Records from a collection:
Content starts
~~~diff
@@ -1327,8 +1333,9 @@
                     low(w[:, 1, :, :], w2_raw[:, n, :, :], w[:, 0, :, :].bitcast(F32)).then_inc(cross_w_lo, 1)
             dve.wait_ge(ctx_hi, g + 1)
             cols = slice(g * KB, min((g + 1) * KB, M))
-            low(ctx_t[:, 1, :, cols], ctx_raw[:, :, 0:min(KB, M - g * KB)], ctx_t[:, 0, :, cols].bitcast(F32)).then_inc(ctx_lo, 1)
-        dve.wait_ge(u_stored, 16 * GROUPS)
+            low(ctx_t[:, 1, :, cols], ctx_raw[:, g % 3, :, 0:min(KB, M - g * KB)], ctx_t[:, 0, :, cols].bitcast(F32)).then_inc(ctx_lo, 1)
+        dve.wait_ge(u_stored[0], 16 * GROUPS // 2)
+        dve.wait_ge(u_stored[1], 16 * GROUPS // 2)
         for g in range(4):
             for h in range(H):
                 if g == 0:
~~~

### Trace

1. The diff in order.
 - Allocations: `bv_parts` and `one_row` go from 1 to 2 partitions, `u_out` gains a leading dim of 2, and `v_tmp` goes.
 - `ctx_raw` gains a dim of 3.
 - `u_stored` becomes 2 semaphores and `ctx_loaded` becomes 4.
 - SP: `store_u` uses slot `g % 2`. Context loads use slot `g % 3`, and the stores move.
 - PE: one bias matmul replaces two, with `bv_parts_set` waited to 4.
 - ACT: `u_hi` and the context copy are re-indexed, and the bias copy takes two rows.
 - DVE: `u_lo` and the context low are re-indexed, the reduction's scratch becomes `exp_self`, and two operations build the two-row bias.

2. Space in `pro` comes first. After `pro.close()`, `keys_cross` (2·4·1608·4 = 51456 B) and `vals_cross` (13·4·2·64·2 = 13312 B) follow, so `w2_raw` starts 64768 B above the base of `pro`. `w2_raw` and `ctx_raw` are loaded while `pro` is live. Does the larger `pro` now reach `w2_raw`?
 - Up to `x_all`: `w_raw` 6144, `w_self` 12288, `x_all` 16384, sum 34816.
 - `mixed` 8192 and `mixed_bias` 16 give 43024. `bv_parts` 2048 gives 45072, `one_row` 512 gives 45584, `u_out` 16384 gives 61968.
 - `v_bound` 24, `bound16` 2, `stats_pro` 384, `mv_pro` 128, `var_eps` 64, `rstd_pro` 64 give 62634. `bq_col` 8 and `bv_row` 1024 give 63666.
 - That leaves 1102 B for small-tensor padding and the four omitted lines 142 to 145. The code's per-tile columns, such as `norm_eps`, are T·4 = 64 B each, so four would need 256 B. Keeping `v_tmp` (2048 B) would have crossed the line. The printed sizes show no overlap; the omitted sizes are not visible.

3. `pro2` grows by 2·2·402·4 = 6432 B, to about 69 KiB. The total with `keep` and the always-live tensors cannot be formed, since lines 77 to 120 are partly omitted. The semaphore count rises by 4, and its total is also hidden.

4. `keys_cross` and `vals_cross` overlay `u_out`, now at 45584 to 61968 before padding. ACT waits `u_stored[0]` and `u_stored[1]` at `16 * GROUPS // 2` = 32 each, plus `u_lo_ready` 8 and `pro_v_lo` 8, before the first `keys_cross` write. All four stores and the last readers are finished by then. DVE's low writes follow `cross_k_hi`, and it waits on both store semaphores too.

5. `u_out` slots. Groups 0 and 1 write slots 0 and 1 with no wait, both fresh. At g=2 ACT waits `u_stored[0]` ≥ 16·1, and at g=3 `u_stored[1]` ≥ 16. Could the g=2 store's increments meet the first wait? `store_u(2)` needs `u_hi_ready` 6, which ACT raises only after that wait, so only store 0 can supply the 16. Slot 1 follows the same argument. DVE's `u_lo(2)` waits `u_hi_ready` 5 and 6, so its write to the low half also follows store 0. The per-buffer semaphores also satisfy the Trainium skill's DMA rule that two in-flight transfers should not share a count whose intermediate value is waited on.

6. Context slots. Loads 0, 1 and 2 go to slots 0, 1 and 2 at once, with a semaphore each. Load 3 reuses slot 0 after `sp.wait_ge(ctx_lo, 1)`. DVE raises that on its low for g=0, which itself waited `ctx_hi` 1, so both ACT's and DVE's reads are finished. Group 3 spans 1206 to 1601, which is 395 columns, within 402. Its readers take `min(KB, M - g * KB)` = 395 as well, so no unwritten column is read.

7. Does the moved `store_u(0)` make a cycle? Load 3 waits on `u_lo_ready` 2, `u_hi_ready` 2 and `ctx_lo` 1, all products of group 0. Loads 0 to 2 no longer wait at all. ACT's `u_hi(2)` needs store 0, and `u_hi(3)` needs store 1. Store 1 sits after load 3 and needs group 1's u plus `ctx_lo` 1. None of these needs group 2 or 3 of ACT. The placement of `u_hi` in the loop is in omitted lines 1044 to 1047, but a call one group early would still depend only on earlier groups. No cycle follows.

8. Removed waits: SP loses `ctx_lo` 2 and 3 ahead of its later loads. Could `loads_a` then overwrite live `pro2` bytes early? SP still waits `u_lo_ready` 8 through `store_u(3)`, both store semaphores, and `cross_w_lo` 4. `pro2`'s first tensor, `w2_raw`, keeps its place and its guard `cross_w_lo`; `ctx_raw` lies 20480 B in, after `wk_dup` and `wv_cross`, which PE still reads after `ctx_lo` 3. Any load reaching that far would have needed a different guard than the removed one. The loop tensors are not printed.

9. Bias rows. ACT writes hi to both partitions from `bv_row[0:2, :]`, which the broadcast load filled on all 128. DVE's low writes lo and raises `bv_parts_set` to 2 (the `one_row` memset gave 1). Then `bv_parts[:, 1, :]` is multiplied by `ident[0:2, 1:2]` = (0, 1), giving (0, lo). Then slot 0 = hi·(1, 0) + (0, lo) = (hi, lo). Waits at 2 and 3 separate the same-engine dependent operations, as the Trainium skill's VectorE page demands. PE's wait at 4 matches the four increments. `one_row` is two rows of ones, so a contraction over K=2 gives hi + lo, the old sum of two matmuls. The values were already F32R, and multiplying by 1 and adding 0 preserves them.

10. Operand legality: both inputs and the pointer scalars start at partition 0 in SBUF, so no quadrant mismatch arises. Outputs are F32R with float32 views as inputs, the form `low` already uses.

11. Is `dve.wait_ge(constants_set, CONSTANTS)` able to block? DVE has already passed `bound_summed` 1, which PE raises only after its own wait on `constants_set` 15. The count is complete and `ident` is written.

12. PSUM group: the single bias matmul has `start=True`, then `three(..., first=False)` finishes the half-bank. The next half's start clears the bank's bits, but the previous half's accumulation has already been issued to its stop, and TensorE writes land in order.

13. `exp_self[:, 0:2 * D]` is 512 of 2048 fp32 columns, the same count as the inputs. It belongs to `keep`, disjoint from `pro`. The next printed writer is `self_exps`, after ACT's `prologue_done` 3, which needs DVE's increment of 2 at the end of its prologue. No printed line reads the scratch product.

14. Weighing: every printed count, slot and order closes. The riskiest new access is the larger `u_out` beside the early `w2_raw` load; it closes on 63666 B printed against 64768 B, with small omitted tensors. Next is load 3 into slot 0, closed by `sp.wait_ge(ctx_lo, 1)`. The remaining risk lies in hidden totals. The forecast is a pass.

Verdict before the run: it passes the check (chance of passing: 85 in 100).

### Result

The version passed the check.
Content ends
Work required ▸ Every entry must be duplicated exactly as it stands.

Response to the exercise ▸
~~~diff
@@ -1327,8 +1333,9 @@
                     low(w[:, 1, :, :], w2_raw[:, n, :, :], w[:, 0, :, :].bitcast(F32)).then_inc(cross_w_lo, 1)
             dve.wait_ge(ctx_hi, g + 1)
             cols = slice(g * KB, min((g + 1) * KB, M))
-            low(ctx_t[:, 1, :, cols], ctx_raw[:, :, 0:min(KB, M - g * KB)], ctx_t[:, 0, :, cols].bitcast(F32)).then_inc(ctx_lo, 1)
-        dve.wait_ge(u_stored, 16 * GROUPS)
+            low(ctx_t[:, 1, :, cols], ctx_raw[:, g % 3, :, 0:min(KB, M - g * KB)], ctx_t[:, 0, :, cols].bitcast(F32)).then_inc(ctx_lo, 1)
+        dve.wait_ge(u_stored[0], 16 * GROUPS // 2)
+        dve.wait_ge(u_stored[1], 16 * GROUPS // 2)
         for g in range(4):
             for h in range(H):
                 if g == 0:
~~~

### Trace

1. The diff in order.
 - Allocations: `bv_parts` and `one_row` go from 1 to 2 partitions, `u_out` gains a leading dim of 2, and `v_tmp` goes.
 - `ctx_raw` gains a dim of 3.
 - `u_stored` becomes 2 semaphores and `ctx_loaded` becomes 4.
 - SP: `store_u` uses slot `g % 2`. Context loads use slot `g % 3`, and the stores move.
 - PE: one bias matmul replaces two, with `bv_parts_set` waited to 4.
 - ACT: `u_hi` and the context copy are re-indexed, and the bias copy takes two rows.
 - DVE: `u_lo` and the context low are re-indexed, the reduction's scratch becomes `exp_self`, and two operations build the two-row bias.

2. Space in `pro` comes first. After `pro.close()`, `keys_cross` (2·4·1608·4 = 51456 B) and `vals_cross` (13·4·2·64·2 = 13312 B) follow, so `w2_raw` starts 64768 B above the base of `pro`. `w2_raw` and `ctx_raw` are loaded while `pro` is live. Does the larger `pro` now reach `w2_raw`?
 - Up to `x_all`: `w_raw` 6144, `w_self` 12288, `x_all` 16384, sum 34816.
 - `mixed` 8192 and `mixed_bias` 16 give 43024. `bv_parts` 2048 gives 45072, `one_row` 512 gives 45584, `u_out` 16384 gives 61968.
 - `v_bound` 24, `bound16` 2, `stats_pro` 384, `mv_pro` 128, `var_eps` 64, `rstd_pro` 64 give 62634. `bq_col` 8 and `bv_row` 1024 give 63666.
 - That leaves 1102 B for small-tensor padding and the four omitted lines 142 to 145. The code's per-tile columns, such as `norm_eps`, are T·4 = 64 B each, so four would need 256 B. Keeping `v_tmp` (2048 B) would have crossed the line. The printed sizes show no overlap; the omitted sizes are not visible.

3. `pro2` grows by 2·2·402·4 = 6432 B, to about 69 KiB. The total with `keep` and the always-live tensors cannot be formed, since lines 77 to 120 are partly omitted. The semaphore count rises by 4, and its total is also hidden.

4. `keys_cross` and `vals_cross` overlay `u_out`, now at 45584 to 61968 before padding. ACT waits `u_stored[0]` and `u_stored[1]` at `16 * GROUPS // 2` = 32 each, plus `u_lo_ready` 8 and `pro_v_lo` 8, before the first `keys_cross` write. All four stores and the last readers are finished by then. DVE's low writes follow `cross_k_hi`, and it waits on both store semaphores too.

5. `u_out` slots. Groups 0 and 1 write slots 0 and 1 with no wait, both fresh. At g=2 ACT waits `u_stored[0]` ≥ 16·1, and at g=3 `u_stored[1]` ≥ 16. Could the g=2 store's increments meet the first wait? `store_u(2)` needs `u_hi_ready` 6, which ACT raises only after that wait, so only store 0 can supply the 16. Slot 1 follows the same argument. DVE's `u_lo(2)` waits `u_hi_ready` 5 and 6, so its write to the low half also follows store 0. The per-buffer semaphores also satisfy the Trainium skill's DMA rule that two in-flight transfers should not share a count whose intermediate value is waited on.

6. Context slots. Loads 0, 1 and 2 go to slots 0, 1 and 2 at once, with a semaphore each. Load 3 reuses slot 0 after `sp.wait_ge(ctx_lo, 1)`. DVE raises that on its low for g=0, which itself waited `ctx_hi` 1, so both ACT's and DVE's reads are finished. Group 3 spans 1206 to 1601, which is 395 columns, within 402. Its readers take `min(KB, M - g * KB)` = 395 as well, so no unwritten column is read.

7. Does the moved `store_u(0)` make a cycle? Load 3 waits on `u_lo_ready` 2, `u_hi_ready` 2 and `ctx_lo` 1, all products of group 0. Loads 0 to 2 no longer wait at all. ACT's `u_hi(2)` needs store 0, and `u_hi(3)` needs store 1. Store 1 sits after load 3 and needs group 1's u plus `ctx_lo` 1. None of these needs group 2 or 3 of ACT. The placement of `u_hi` in the loop is in omitted lines 1044 to 1047, but a call one group early would still depend only on earlier groups. No cycle follows.

8. Removed waits: SP loses `ctx_lo` 2 and 3 ahead of its later loads. Could `loads_a` then overwrite live `pro2` bytes early? SP still waits `u_lo_ready` 8 through `store_u(3)`, both store semaphores, and `cross_w_lo` 4. `pro2`'s first tensor, `w2_raw`, keeps its place and its guard `cross_w_lo`; `ctx_raw` lies 20480 B in, after `wk_dup` and `wv_cross`, which PE still reads after `ctx_lo` 3. Any load reaching that far would have needed a different guard than the removed one. The loop tensors are not printed.

9. Bias rows. ACT writes hi to both partitions from `bv_row[0:2, :]`, which the broadcast load filled on all 128. DVE's low writes lo and raises `bv_parts_set` to 2 (the `one_row` memset gave 1). Then `bv_parts[:, 1, :]` is multiplied by `ident[0:2, 1:2]` = (0, 1), giving (0, lo). Then slot 0 = hi·(1, 0) + (0, lo) = (hi, lo). Waits at 2 and 3 separate the same-engine dependent operations, as the Trainium skill's VectorE page demands. PE's wait at 4 matches the four increments. `one_row` is two rows of ones, so a contraction over K=2 gives hi + lo, the old sum of two matmuls. The values were already F32R, and multiplying by 1 and adding 0 preserves them.

10. Operand legality: both inputs and the pointer scalars start at partition 0 in SBUF, so no quadrant mismatch arises. Outputs are F32R with float32 views as inputs, the form `low` already uses.

11. Is `dve.wait_ge(constants_set, CONSTANTS)` able to block? DVE has already passed `bound_summed` 1, which PE raises only after its own wait on `constants_set` 15. The count is complete and `ident` is written.

12. PSUM group: the single bias matmul has `start=True`, then `three(..., first=False)` finishes the half-bank. The next half's start clears the bank's bits, but the previous half's accumulation has already been issued to its stop, and TensorE writes land in order.

13. `exp_self[:, 0:2 * D]` is 512 of 2048 fp32 columns, the same count as the inputs. It belongs to `keep`, disjoint from `pro`. The next printed writer is `self_exps`, after ACT's `prologue_done` 3, which needs DVE's increment of 2 at the end of its prologue. No printed line reads the scratch product.

14. Weighing: every printed count, slot and order closes. The riskiest new access is the larger `u_out` beside the early `w2_raw` load; it closes on 63666 B printed against 64768 B, with small omitted tensors. Next is load 3 into slot 0, closed by `sp.wait_ge(ctx_lo, 1)`. The remaining risk lies in hidden totals. The forecast is a pass.

Verdict before the run: it passes the check (chance of passing: 85 in 100).

### Result

The version passed the check.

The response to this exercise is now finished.